越知遥面无表情地收回视线,在心里把那些大不敬的念头一一摁死,清了清嗓子,凛声禀报:
“主子,人都安顿好了。沈大人和夫人住二楼丙舱。只是沈大人似乎有所察觉,属下的人不敢靠太近,只能远远守着。”
“沈姑娘――”
“在主子的舱房正下方,同一列,隔一层楼板。”
戚承晏却已起身,负手而立,身姿挺拔如松,衣袍在江风中猎猎作响,他没回头,目光仍落在窗外流逝的江水上:“她在做什么?”
她?哪个她?这话问得没头没尾的,可这船上值得太子殿下特意问一句“在做什么”的人,除了那位沈姑娘,还能有谁?
越知遥垂下眼帘,认命地拱手答道:“回主子,方才裴夫人得了沈大人的嘱咐,去了沈姑娘的舱房,叮嘱她路上谨慎些。裴夫人离开后,沈姑娘便坐到绣架旁……做女红。”

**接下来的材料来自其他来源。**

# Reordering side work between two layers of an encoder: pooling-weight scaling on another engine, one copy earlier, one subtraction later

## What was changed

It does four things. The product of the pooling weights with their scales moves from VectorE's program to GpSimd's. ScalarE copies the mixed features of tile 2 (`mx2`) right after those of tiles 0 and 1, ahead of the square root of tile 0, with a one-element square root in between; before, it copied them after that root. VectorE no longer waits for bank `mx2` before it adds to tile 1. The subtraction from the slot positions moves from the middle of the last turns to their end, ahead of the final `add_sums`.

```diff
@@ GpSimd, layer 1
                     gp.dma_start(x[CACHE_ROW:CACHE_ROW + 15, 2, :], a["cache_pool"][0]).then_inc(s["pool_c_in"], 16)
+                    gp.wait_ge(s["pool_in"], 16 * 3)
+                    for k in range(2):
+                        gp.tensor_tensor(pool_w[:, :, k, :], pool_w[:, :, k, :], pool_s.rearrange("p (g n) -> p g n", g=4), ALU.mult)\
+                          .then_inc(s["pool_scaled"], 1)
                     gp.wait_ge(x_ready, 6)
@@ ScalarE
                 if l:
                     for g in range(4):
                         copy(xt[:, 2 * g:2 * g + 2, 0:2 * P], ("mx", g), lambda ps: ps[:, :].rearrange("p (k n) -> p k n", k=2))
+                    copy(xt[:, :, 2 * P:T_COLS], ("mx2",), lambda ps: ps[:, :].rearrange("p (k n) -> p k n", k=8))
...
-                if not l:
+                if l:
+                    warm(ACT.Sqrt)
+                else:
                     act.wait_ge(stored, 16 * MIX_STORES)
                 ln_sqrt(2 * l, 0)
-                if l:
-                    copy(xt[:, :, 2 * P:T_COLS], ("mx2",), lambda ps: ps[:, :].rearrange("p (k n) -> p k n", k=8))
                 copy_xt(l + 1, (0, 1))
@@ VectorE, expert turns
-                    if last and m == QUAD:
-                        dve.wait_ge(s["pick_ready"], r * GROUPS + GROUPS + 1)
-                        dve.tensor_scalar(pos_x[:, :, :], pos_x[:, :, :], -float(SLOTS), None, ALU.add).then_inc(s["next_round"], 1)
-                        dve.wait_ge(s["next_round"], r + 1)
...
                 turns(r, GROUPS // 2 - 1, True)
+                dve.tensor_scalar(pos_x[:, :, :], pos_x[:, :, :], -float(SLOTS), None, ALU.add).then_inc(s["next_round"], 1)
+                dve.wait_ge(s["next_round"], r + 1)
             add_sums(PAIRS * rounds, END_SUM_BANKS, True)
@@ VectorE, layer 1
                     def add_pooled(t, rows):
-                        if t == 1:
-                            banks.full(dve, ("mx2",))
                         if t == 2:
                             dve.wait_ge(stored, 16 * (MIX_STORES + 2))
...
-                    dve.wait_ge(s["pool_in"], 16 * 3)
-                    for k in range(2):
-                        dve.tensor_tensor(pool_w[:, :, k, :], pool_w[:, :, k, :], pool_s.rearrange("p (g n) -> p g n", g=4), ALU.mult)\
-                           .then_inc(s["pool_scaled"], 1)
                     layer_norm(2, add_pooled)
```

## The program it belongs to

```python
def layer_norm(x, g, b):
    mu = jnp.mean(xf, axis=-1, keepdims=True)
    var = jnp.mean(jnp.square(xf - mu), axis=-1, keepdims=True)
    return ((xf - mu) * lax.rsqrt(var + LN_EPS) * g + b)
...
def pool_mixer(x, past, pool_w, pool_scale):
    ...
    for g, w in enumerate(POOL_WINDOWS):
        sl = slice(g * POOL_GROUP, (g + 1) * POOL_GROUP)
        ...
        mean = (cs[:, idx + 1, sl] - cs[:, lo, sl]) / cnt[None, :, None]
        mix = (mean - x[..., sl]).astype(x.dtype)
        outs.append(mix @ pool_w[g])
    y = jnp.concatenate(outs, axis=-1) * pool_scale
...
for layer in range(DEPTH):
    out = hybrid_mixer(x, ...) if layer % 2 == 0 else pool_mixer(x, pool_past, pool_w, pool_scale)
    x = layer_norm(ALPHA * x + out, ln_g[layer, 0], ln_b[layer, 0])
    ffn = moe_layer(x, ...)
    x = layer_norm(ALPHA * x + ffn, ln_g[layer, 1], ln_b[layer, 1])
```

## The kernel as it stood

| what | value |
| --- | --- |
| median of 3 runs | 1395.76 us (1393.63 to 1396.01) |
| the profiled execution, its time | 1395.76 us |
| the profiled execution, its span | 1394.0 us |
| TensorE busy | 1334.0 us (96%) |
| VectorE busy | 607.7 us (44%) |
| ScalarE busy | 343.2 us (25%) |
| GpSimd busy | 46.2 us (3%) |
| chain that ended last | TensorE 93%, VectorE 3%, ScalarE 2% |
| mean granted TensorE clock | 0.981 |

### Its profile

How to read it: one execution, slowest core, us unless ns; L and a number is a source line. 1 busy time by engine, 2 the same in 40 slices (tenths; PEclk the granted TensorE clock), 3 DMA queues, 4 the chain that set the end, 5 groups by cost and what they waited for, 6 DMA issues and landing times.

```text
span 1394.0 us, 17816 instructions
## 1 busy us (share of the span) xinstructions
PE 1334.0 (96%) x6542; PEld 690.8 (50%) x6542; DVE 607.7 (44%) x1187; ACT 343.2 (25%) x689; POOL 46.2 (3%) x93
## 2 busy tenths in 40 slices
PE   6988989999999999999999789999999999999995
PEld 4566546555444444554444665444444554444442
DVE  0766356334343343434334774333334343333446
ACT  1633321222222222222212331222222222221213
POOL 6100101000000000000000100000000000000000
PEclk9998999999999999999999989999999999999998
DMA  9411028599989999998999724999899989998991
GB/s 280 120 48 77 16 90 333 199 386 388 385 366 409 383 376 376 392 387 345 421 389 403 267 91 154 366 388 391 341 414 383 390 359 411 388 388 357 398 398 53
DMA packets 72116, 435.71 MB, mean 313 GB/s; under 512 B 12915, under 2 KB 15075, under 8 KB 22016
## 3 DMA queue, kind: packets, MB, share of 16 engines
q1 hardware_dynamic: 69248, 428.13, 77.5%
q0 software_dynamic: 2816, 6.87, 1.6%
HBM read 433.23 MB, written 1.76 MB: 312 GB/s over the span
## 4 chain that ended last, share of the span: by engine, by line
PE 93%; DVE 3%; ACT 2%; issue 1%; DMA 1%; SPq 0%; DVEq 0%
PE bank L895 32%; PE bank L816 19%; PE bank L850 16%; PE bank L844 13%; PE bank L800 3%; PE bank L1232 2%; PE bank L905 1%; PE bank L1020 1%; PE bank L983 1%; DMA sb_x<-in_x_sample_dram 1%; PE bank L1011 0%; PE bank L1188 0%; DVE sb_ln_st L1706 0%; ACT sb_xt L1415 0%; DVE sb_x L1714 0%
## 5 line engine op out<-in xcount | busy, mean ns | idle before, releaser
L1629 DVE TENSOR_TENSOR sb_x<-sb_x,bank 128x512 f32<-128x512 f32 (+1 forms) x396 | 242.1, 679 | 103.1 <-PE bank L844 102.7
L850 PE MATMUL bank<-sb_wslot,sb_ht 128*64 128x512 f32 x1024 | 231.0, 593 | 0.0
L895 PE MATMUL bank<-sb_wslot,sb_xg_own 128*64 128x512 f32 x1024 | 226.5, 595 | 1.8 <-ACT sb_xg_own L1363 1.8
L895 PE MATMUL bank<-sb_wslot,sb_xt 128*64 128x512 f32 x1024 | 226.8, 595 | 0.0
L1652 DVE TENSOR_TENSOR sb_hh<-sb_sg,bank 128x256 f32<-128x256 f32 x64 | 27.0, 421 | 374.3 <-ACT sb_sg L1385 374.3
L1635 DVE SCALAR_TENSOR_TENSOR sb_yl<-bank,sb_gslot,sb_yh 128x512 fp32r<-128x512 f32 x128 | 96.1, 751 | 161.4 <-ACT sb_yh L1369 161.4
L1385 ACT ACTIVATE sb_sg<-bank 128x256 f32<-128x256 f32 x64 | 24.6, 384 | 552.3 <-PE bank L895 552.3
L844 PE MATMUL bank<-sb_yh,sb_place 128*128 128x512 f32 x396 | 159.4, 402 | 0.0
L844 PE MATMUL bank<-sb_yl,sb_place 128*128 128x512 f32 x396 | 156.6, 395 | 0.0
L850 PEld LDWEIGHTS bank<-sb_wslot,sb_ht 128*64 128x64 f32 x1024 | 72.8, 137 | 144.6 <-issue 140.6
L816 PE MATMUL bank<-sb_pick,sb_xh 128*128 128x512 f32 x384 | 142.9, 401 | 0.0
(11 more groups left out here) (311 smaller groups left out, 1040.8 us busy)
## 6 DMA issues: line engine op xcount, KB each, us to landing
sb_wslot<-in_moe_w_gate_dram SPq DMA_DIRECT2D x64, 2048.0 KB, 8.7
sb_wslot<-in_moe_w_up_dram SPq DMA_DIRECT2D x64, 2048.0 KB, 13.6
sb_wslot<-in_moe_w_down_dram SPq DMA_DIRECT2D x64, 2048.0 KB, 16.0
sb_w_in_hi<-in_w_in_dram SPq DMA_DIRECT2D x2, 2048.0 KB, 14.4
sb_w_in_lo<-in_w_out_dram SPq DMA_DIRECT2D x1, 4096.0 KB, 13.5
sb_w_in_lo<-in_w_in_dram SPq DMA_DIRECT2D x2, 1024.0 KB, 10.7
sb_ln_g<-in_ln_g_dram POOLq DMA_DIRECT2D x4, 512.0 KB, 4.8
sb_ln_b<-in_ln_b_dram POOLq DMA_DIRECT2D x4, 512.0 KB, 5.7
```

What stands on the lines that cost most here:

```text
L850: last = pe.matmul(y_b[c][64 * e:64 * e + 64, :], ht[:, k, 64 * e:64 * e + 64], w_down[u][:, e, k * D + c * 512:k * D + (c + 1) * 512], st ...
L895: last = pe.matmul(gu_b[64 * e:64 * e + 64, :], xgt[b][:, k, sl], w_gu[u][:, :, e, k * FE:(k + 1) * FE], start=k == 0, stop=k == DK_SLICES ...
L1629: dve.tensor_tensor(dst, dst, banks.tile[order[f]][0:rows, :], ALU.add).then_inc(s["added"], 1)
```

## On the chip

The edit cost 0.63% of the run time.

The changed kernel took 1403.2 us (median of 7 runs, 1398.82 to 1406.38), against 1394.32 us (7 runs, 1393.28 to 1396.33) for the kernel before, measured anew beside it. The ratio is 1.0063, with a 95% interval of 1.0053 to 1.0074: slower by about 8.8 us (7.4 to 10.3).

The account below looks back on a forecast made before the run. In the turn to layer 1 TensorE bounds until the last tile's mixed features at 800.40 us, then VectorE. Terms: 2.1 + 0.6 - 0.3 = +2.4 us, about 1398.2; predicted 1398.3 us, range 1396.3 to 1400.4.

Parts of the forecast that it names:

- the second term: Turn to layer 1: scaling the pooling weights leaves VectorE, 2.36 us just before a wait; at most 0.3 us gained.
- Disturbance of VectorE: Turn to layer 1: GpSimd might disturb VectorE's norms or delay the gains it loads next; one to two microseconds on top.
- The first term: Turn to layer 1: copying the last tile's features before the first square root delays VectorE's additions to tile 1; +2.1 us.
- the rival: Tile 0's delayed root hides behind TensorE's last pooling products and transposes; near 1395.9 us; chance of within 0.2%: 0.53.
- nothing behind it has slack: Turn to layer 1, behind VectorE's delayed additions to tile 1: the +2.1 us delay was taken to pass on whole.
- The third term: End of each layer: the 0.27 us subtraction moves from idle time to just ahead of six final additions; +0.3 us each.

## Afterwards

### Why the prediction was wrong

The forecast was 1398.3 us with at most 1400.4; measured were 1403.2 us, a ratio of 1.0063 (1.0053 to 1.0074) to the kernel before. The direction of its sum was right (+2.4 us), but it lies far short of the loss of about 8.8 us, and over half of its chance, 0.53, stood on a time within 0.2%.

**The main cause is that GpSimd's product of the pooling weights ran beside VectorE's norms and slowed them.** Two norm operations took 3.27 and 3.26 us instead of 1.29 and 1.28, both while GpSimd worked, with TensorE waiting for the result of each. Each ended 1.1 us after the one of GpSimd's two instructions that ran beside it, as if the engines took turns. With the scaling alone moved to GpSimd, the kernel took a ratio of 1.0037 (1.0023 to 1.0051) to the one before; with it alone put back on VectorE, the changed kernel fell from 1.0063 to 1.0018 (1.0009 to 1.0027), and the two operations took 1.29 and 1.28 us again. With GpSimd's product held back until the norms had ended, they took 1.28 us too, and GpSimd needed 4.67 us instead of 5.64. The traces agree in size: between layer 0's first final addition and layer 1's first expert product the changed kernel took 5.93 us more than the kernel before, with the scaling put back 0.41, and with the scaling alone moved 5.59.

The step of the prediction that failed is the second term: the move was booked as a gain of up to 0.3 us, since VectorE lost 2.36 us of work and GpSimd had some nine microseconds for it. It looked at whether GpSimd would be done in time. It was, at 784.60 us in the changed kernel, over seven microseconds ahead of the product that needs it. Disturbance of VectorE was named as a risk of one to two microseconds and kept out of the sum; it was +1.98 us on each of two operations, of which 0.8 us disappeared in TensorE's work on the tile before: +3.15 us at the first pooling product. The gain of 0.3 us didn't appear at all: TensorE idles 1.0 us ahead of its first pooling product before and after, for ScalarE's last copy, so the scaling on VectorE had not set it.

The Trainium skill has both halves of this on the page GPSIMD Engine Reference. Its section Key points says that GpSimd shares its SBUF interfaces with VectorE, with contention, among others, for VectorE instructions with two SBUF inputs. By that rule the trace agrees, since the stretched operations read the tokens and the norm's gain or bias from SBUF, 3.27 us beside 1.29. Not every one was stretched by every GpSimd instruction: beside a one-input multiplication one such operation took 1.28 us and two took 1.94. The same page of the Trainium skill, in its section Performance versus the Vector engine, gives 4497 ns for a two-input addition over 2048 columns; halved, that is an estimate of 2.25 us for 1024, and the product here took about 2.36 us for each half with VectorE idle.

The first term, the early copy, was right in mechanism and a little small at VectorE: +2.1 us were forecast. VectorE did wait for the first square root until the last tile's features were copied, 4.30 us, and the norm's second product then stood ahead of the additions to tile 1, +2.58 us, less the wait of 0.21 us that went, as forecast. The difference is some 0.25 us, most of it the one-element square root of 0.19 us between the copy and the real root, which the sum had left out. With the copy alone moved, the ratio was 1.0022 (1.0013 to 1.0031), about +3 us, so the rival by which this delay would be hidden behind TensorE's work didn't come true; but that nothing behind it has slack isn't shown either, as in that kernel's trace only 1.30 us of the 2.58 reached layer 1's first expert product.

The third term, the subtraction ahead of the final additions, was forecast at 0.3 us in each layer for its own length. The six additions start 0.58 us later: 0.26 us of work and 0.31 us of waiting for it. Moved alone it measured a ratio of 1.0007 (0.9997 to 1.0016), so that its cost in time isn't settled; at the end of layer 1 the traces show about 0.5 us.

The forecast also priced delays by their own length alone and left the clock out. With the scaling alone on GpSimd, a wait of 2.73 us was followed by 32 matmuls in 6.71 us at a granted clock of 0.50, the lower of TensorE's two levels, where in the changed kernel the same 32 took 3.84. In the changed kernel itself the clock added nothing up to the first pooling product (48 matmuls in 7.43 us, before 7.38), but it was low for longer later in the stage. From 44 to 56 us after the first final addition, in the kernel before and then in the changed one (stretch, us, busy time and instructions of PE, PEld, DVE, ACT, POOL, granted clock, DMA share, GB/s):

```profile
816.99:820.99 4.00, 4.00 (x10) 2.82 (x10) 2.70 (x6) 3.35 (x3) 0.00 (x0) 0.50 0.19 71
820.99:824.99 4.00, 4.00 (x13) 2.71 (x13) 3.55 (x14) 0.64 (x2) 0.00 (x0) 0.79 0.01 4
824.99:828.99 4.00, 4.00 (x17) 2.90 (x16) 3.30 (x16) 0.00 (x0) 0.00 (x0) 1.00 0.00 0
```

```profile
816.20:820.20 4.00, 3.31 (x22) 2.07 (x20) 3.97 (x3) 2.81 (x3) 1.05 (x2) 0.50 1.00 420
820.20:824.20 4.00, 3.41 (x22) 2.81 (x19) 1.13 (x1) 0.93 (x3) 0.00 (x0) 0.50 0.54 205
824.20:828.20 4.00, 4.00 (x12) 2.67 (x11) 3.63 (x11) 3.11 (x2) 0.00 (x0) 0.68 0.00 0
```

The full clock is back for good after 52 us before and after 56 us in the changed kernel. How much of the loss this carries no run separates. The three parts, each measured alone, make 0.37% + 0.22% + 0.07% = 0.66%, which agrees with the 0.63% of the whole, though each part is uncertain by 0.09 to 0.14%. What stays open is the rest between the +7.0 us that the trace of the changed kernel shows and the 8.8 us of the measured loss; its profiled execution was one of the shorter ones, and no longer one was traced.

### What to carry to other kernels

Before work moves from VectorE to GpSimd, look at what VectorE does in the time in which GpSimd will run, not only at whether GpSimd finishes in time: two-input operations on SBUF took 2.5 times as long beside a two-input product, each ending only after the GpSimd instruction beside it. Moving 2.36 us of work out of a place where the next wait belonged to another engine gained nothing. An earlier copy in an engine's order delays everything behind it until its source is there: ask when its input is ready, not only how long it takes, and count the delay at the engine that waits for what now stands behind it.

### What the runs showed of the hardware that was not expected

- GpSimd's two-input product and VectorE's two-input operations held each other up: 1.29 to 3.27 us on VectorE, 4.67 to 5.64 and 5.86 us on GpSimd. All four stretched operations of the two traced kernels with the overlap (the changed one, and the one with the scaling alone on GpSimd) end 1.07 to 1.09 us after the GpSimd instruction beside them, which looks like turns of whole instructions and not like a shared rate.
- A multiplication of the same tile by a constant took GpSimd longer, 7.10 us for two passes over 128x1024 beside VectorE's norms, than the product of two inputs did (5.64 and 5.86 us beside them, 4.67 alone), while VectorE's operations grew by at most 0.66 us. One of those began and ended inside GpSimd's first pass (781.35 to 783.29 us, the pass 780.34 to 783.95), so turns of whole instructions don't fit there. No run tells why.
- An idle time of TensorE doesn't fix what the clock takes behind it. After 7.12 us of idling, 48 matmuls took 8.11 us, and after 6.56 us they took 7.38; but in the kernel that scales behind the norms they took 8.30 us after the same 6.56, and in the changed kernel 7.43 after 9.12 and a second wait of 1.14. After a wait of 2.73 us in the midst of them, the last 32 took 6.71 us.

戚承晏面上一贯的淡漠沉寂,终是裂开一道缝隙,他侧过头,含着几分讶异:“女红?”
“是。属下确认过了,已经做了约两刻钟。”
女红?这两个字竟能与她沈明禾联系在一起?
他记得很清楚,前世他们成婚多年,他盼了不知多少个春秋,等了不知多少个寒暑,也没能穿上她亲手做的衣衫。
就连他们初遇之时,他从她那里顺走的那方手帕,也是过了许多年后才得知,竟是丫鬟云岫绣的,根本不是她的手笔。
后来还是有了阿稷之后,她不知哪来的兴致,给儿子绣了各式歪歪扭扭的鸭子荷包。
那荷包上的鸭子绣得像一团泡发的馒头,可阿稷却看的跟宝贝似的。
他当时看着儿子腰间那只丑荷包,心里才平衡了些,原来她沈明禾不是不愿为他动手,她是真的不会,也真的不爱碰那些针线。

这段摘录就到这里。